Dhonthuthu and I were sitting on a bench on a crisp February morning, somewhere in the Midlands of England. A snow-tipped church spire, built in the 14th century, rose in the hazy air. A teary sun had done its best until 11 a.m. and then simply gave up.
“It is a mystery to me how my body knows that it’s Eid. How could it sense, in this frigid clime, a thousand leagues away from the bleating sun of my childhood, what was expected of it? How could it awaken in such a frisson that even the softest rhythm, coming from anywhere at all, could goad me to the point of ecstasy?
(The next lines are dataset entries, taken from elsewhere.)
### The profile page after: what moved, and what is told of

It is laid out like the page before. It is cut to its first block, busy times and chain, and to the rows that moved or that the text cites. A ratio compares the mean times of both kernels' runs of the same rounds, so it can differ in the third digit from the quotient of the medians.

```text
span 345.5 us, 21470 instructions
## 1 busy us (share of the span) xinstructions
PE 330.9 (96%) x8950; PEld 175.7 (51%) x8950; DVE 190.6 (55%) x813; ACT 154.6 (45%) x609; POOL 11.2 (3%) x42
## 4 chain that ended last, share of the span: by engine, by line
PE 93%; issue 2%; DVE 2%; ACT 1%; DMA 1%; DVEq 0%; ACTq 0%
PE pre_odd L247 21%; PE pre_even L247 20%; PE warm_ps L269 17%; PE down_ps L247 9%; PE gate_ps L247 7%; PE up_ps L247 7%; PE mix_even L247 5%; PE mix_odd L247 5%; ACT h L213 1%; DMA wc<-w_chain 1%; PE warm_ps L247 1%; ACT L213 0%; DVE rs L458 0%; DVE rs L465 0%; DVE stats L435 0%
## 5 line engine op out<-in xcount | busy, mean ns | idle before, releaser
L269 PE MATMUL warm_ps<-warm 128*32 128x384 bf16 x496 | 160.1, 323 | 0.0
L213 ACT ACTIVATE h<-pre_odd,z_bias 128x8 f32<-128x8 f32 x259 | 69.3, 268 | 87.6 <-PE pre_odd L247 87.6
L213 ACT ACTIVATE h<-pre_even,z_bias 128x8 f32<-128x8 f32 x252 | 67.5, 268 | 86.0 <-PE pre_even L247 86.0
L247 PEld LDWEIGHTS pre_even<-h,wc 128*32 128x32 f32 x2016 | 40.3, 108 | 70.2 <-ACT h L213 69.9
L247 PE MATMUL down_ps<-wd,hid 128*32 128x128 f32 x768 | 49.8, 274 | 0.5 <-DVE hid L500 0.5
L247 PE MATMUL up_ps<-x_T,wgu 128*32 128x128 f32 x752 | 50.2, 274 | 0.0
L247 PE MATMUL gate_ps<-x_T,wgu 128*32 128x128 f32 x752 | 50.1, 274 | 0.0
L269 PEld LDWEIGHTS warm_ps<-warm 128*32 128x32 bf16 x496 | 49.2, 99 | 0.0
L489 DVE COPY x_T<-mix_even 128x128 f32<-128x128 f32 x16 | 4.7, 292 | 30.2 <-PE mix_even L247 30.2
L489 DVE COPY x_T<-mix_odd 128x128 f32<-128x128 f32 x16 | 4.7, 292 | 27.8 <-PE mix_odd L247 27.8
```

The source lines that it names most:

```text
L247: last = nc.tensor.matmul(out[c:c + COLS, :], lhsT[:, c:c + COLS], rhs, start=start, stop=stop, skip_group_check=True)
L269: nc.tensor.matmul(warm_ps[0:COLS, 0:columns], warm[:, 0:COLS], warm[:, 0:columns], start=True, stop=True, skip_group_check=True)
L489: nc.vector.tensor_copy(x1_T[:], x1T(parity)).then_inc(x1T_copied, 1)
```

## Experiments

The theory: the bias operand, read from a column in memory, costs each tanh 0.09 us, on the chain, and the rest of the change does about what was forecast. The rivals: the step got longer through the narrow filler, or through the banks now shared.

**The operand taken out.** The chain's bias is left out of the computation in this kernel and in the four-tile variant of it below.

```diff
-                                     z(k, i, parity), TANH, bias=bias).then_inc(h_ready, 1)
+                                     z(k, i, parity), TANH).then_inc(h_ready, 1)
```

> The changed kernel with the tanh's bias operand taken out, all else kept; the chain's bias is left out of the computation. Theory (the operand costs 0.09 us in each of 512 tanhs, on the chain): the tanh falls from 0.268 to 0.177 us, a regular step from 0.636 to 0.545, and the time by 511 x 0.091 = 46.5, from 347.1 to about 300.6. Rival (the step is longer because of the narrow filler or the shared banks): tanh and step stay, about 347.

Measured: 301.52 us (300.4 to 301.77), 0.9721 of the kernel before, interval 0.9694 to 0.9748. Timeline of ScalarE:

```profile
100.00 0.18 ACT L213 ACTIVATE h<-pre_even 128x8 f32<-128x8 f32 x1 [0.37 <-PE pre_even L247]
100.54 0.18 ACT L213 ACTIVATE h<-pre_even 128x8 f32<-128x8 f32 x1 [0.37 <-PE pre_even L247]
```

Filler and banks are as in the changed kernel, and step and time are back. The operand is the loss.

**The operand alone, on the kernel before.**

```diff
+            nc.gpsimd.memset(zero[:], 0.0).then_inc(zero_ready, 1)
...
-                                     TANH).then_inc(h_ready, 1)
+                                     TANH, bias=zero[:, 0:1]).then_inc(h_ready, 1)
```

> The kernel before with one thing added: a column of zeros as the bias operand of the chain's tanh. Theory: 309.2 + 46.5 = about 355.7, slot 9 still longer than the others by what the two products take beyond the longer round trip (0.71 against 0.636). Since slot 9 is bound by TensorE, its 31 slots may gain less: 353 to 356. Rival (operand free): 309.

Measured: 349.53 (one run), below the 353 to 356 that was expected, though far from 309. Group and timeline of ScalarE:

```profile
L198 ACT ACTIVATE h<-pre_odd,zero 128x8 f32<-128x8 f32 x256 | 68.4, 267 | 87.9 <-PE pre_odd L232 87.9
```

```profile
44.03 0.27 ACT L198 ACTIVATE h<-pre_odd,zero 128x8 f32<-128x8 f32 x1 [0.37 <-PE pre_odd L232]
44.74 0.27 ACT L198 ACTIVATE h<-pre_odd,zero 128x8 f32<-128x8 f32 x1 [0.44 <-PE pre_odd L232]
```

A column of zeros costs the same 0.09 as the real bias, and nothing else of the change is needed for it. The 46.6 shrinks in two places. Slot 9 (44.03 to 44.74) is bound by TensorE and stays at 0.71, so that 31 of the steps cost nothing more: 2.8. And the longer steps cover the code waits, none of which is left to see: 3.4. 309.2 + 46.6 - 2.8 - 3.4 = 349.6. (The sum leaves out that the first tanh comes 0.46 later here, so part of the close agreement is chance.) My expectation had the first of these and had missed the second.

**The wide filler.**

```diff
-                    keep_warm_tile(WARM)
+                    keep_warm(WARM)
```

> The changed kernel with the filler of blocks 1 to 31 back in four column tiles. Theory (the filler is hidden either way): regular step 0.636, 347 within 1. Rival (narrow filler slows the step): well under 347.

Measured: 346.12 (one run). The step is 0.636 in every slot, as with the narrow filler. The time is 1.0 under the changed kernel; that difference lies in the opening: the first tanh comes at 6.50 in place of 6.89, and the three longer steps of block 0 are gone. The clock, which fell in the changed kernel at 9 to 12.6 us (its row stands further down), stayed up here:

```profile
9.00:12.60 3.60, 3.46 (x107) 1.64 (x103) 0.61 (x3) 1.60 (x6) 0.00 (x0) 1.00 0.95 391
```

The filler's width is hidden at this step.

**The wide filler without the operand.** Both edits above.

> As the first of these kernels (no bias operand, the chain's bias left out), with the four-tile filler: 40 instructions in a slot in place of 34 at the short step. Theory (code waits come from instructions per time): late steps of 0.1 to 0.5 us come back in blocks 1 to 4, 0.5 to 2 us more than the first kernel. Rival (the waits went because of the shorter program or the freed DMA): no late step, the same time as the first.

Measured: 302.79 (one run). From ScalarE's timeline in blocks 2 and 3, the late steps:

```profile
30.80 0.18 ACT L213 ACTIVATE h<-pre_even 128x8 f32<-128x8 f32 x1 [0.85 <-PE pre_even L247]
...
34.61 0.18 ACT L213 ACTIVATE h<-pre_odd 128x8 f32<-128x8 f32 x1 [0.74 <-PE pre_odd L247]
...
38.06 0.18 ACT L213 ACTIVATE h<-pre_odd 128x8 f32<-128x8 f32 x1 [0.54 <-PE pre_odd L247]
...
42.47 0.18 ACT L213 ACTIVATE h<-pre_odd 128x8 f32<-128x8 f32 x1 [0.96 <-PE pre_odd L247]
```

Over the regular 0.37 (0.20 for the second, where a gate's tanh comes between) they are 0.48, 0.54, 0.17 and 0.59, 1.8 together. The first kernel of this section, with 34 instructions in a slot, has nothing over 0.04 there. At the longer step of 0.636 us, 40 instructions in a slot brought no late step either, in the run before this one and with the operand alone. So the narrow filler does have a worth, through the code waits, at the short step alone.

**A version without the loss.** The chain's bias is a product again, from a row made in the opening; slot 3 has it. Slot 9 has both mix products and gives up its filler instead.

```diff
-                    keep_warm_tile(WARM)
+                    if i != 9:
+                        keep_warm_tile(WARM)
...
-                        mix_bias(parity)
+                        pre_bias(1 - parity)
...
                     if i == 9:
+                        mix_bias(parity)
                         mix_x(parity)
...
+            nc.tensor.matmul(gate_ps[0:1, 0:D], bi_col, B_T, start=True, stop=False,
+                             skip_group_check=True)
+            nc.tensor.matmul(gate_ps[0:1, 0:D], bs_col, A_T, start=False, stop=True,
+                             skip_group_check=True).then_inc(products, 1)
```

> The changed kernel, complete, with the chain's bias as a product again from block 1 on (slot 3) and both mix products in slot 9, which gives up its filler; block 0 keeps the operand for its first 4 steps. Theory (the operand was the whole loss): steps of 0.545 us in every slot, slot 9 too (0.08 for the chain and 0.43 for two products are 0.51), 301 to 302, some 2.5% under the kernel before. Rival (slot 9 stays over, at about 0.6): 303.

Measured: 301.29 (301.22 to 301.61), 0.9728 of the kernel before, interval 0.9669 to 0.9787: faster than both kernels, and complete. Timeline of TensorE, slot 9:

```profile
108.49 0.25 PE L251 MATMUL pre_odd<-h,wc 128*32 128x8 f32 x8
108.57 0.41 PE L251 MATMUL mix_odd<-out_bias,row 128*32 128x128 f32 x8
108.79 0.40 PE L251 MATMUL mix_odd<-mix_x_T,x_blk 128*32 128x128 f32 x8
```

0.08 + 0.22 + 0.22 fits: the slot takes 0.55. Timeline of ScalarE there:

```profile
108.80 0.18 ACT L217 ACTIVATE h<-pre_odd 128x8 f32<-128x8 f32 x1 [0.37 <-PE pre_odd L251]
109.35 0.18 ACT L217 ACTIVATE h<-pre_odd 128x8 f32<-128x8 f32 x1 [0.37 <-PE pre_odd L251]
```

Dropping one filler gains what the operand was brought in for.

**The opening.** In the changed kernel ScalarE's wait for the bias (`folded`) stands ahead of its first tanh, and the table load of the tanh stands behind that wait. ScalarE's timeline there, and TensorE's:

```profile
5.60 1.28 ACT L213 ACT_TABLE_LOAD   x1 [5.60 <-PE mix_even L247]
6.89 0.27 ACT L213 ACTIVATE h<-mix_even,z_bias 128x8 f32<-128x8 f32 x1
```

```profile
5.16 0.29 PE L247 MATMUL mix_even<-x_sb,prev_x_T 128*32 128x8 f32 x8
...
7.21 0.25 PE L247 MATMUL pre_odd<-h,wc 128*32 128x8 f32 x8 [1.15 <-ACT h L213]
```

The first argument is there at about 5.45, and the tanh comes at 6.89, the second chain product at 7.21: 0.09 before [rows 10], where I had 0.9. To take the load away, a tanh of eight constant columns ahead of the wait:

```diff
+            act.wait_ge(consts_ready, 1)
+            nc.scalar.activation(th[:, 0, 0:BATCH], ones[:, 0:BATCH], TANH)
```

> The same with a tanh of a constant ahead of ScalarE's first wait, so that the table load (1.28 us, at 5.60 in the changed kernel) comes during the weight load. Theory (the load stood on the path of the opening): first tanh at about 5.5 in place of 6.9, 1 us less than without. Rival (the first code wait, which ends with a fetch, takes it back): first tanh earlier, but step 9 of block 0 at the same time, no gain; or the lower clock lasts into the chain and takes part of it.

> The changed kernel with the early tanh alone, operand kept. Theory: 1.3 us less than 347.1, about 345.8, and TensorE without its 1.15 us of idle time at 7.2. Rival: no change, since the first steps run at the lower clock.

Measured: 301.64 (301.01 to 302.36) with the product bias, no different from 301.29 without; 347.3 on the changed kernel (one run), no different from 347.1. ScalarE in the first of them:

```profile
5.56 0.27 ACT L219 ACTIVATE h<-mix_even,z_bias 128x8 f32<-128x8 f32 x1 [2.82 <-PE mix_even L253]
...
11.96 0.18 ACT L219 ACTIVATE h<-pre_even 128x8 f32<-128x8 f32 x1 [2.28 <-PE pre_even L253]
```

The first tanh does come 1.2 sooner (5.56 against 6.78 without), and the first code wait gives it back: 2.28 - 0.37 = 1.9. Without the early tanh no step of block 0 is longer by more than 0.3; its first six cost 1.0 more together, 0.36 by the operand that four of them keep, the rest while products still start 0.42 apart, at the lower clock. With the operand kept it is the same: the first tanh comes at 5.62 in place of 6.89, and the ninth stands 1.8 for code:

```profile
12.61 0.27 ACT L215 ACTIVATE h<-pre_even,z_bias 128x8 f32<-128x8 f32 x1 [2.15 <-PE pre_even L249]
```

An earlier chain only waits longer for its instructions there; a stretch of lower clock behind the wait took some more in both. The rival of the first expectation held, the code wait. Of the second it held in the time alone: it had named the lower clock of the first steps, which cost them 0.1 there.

I feel that even the banalest of my actions today, like stirring a cup of coffee, has been set to the sway of a koadi lava.”
“Have you seen a doctor about this? Perhaps an endocrinologist—” I asked.
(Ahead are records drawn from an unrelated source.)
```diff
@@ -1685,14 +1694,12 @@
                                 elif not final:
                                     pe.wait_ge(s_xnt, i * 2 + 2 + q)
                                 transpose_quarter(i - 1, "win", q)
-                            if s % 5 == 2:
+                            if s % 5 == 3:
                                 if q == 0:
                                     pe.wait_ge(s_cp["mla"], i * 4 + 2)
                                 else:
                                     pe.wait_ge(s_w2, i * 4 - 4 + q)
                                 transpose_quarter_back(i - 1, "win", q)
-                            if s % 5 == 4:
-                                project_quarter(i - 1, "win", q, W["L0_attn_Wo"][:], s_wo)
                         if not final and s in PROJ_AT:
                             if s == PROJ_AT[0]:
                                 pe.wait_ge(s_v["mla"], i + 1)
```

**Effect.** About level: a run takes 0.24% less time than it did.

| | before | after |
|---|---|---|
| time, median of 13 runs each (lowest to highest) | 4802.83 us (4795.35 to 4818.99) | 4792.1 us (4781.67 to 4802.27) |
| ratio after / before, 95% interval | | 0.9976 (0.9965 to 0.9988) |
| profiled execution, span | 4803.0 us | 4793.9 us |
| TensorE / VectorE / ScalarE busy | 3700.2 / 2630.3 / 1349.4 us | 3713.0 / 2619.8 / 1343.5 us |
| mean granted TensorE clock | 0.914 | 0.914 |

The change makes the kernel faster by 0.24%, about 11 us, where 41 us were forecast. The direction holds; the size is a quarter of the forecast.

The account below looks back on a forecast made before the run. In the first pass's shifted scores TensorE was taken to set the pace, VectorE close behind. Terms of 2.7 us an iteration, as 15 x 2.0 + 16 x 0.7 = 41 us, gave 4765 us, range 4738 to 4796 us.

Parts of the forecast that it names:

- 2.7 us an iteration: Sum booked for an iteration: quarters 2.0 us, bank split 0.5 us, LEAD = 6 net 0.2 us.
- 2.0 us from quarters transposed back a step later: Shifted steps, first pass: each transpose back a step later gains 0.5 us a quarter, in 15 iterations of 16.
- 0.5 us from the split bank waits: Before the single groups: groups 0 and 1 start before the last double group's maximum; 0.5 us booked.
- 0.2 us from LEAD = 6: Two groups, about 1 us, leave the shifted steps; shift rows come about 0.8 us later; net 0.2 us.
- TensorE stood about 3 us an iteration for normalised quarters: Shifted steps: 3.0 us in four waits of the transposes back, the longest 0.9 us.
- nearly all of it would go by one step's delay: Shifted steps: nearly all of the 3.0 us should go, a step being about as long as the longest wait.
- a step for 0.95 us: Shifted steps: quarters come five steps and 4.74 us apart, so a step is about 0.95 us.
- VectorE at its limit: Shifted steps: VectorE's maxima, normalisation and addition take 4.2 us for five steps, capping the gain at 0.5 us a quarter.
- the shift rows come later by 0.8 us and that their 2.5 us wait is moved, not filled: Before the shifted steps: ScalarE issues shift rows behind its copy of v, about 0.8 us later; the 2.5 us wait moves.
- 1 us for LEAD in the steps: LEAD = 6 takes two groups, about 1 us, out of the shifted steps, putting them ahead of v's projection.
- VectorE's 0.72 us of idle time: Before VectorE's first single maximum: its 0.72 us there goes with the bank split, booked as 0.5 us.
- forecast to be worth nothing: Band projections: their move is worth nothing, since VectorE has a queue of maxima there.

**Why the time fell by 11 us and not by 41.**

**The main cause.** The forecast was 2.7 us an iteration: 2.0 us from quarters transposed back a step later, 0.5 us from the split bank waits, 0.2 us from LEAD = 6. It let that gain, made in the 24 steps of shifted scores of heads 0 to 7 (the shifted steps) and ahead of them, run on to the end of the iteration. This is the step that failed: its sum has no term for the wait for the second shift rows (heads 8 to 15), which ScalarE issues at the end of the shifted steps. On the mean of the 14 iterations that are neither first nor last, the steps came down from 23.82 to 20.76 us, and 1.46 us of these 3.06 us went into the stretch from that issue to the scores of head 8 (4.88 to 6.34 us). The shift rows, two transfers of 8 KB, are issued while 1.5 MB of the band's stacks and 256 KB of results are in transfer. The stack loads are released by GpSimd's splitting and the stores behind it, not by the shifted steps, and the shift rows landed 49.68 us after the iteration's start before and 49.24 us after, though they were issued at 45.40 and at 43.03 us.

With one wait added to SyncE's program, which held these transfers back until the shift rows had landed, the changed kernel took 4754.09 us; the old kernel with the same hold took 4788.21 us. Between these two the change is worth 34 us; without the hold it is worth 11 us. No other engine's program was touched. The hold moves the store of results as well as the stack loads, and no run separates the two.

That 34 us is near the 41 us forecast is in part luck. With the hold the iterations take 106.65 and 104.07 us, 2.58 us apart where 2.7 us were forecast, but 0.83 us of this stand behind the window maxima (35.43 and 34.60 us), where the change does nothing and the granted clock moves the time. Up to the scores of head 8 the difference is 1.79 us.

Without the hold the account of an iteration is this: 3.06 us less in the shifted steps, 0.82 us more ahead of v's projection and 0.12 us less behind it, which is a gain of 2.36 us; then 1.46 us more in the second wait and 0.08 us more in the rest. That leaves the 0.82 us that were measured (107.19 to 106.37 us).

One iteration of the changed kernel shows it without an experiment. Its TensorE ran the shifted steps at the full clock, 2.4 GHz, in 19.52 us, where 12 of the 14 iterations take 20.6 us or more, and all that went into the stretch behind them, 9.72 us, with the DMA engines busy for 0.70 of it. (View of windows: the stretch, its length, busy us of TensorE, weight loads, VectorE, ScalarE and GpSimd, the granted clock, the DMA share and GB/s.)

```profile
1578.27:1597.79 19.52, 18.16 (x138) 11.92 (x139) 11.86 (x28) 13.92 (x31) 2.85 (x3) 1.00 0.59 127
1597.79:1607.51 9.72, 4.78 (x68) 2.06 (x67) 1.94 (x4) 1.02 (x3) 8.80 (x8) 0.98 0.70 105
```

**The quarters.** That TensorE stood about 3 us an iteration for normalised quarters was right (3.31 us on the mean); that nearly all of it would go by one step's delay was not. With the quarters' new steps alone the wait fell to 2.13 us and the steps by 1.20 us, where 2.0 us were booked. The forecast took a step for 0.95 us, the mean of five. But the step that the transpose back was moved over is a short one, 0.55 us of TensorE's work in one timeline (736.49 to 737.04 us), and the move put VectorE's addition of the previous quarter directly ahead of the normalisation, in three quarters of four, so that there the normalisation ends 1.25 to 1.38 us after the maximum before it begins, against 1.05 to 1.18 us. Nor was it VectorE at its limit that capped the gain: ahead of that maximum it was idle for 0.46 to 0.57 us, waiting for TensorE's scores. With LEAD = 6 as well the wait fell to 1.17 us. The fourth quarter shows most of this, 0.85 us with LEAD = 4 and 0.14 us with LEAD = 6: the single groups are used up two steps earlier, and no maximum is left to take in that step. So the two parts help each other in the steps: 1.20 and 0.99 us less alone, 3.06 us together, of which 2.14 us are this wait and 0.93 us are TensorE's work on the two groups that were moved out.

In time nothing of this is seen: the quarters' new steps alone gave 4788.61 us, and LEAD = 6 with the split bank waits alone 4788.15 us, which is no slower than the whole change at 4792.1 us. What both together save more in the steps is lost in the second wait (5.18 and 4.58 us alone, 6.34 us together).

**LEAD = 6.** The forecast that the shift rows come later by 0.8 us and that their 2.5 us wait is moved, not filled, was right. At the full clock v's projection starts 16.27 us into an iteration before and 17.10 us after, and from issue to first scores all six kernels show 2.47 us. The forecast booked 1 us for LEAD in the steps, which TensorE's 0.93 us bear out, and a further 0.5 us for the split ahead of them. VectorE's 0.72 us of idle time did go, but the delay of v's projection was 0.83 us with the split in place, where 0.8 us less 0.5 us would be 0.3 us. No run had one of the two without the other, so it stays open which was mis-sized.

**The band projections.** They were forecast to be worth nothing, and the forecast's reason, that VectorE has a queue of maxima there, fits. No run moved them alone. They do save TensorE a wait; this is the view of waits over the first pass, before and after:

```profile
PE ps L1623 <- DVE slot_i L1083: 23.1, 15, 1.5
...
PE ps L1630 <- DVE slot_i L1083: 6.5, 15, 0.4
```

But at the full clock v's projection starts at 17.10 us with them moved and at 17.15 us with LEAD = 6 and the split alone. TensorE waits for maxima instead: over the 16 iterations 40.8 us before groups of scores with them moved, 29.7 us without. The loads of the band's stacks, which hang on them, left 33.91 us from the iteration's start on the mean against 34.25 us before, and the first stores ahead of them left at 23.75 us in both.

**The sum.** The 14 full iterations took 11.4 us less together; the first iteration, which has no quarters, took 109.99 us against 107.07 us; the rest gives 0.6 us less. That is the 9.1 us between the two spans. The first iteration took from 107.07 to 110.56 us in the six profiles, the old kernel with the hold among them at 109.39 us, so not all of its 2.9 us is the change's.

“Maybe because I know that today a soft-limbed boy, as I once had been, has eaten to the point of discomfort, the contents of a tall glass of buhthashi sloshing against his inner walls, after Eid prayer, and is running towards an ever-loudening beat.” He went on, as he often does.
“Or a cardiovascular surgeon, a therapist—”

“Can I tell you one of my earliest memories?” Dhonthuthu asked rhetorically. I loudly took a packet of multicoloured M&Ms from my North Face jacket.
“It’s my kaafa on a boduberu, in a trance, striking the skin of the drum so hard that the skin of his palm ruptured, and I saw a thin red mist suspended in the yellow, breezeless night air. I saw three hard men struggle to drag a fifty-eight-year-old man away from a boduberu. He died before I was six, but the old beru was kept above our bodu ashi, and in all the hours I spent underneath it, reading about Robin Hood and Little John, I would sometimes see, and linger on, the arc of faint red against the grainy stingray skin. This is what I come from.”
At this point, he might as well have been talking to himself, head down.
“And what’s your PhD on again?” I enquired, knowing full well, for just the heck of it.
“Heat diffusion in submarine cables in the North Sea and its impact on bio—”
“Well, this is what your Kaafa would have wanted.”